By 1994, the Virtua franchise had become AM2’s playground to translate different game genres into 3D, and Suzuki turned his sights on shooting gallery light gun games to highlight Sega’s Model 2 board. Virtua Cop used the powers of polygons to turn Duck Hunt into a tightly-choreographed shooter that moved players through scenes filled with aggressive enemies. The result made players feel like they were acting out an intense action movie.

VIRTUA COPGames like Operation Wolf and Snatcher had cinematic shootouts before Virtua Cop, but their sprite-based gameplay was limiting. Since polygonal character models are built of individual parts, players are able to interact with them in new ways. For Virtua Cop, that meant players could target different body parts for more damage. Skilled players could take stronger enemies down with a single headshot where their chest could take more to balance out the fact it’s a larger target. This also allowed locations to be filled with breakable crates to expose enemies behind cover and detonate explosive barrels.

If you really drill down, Virtua Cop’s gameplay isn’t that different from Space Harrier’s. Both games move players through scripted levels and their gameplay involves moving a cursor across the screen to fire on enemies. But the combination of physical light-gun and first person view, essentially Virtua Racing’s cockpit cam, allowed Cop’s design to close the gap between your brain and the game world.

A decade of arcade hits inspired new developers to progress Suzuki’s design. Hang-On and Virtua Racing led to Cruisin’ USA and Gran Turismo, and titles like Road Rash and Mario Kart added combat to the driving mechanics. Space Harrier directly defined rail shooters and games like Star Fox, Rez, and Ace Combat would rework the ideas into new forms. Even fighting games like Tekken, Dead or Alive, and Soul Calibur simply wouldn’t exist if Virtua Fighter hadn’t knocked down so many barriers first. And while light gun games became niche outside arcades after Time Crisis and The House of the Dead, games with aiming modes like Sin & Punishment and Resident Evil 4 would find creative ways to pin Virtua Cop’s badge to their vests, even after its location-based damage radically changed first person shooters forever when GoldenEye 007, Perfect Dark, and Halo adopted them.

Where Yu Suzuki’s long, acclaimed career resulted in high octane simulations of real activities, his final original franchise would dramatically change gears.
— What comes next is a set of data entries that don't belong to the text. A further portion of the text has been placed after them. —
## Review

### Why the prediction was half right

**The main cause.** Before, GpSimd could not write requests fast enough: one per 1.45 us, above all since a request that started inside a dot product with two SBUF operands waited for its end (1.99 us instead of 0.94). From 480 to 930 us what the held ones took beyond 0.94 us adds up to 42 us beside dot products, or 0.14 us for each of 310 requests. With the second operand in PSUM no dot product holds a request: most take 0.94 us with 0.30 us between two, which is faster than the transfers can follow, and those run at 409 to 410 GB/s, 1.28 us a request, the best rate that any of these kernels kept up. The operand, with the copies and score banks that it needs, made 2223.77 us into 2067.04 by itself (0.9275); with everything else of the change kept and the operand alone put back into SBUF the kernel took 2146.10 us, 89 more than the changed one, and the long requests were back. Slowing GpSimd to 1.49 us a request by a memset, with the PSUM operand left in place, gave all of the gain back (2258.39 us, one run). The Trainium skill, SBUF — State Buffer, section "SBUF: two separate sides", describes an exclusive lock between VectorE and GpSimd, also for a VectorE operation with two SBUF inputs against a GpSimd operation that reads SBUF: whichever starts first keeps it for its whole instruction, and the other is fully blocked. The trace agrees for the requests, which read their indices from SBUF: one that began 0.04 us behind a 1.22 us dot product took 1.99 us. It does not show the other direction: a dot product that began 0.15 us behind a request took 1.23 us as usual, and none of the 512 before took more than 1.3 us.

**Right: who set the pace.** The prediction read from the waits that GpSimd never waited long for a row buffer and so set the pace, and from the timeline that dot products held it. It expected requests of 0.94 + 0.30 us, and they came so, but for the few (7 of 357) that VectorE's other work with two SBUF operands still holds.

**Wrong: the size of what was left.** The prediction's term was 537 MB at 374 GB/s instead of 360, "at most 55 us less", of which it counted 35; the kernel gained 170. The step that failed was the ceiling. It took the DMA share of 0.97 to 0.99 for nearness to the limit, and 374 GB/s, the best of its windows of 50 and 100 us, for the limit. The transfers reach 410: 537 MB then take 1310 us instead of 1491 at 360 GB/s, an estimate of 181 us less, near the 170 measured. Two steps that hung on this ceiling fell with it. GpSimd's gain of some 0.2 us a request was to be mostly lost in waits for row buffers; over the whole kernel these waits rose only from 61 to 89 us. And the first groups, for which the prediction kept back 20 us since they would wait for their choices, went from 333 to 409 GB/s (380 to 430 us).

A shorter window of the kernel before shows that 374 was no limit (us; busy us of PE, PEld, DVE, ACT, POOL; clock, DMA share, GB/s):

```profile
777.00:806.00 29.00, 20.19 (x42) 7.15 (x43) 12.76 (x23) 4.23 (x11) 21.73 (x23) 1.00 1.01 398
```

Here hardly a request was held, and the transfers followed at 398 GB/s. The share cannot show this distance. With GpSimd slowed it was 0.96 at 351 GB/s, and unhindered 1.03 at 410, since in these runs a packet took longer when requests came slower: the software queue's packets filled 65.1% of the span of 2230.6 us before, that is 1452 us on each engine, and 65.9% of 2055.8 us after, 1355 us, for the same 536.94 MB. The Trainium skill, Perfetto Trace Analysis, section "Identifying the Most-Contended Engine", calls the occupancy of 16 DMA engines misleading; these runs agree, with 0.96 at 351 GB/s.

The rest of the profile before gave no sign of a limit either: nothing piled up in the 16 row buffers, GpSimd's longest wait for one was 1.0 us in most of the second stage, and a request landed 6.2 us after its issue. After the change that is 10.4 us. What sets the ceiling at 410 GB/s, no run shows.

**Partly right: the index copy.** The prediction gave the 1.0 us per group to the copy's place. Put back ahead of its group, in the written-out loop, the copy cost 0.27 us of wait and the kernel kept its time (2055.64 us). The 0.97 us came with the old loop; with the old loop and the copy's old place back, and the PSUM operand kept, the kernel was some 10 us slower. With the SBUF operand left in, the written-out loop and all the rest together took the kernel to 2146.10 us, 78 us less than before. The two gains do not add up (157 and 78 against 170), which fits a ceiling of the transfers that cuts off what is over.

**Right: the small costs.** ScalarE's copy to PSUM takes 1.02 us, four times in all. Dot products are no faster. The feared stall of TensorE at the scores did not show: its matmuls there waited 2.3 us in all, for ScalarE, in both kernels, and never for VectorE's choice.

The story of Ryo Hazuki searching for his father’s murderer is the most in-depth narrative the director had created, and Shenmue is a slower burn than anything he’d done before it. Set in a small Japanese town in the 1980’s, it tells a personal story on an extremely personal scale, where you can open every drawer and work a job to support your investigation. It’s a methodically built adventure game with Virtua Fighter-inspired brawling. If Yu Suzuki’s career has been about recreating real-life, then Shenmue simulates life at the speed of life. And in Ryo’s 3D living room, you can play Hang-On and Space Harrier, and relive the 2D games that changed history in the time when they were new.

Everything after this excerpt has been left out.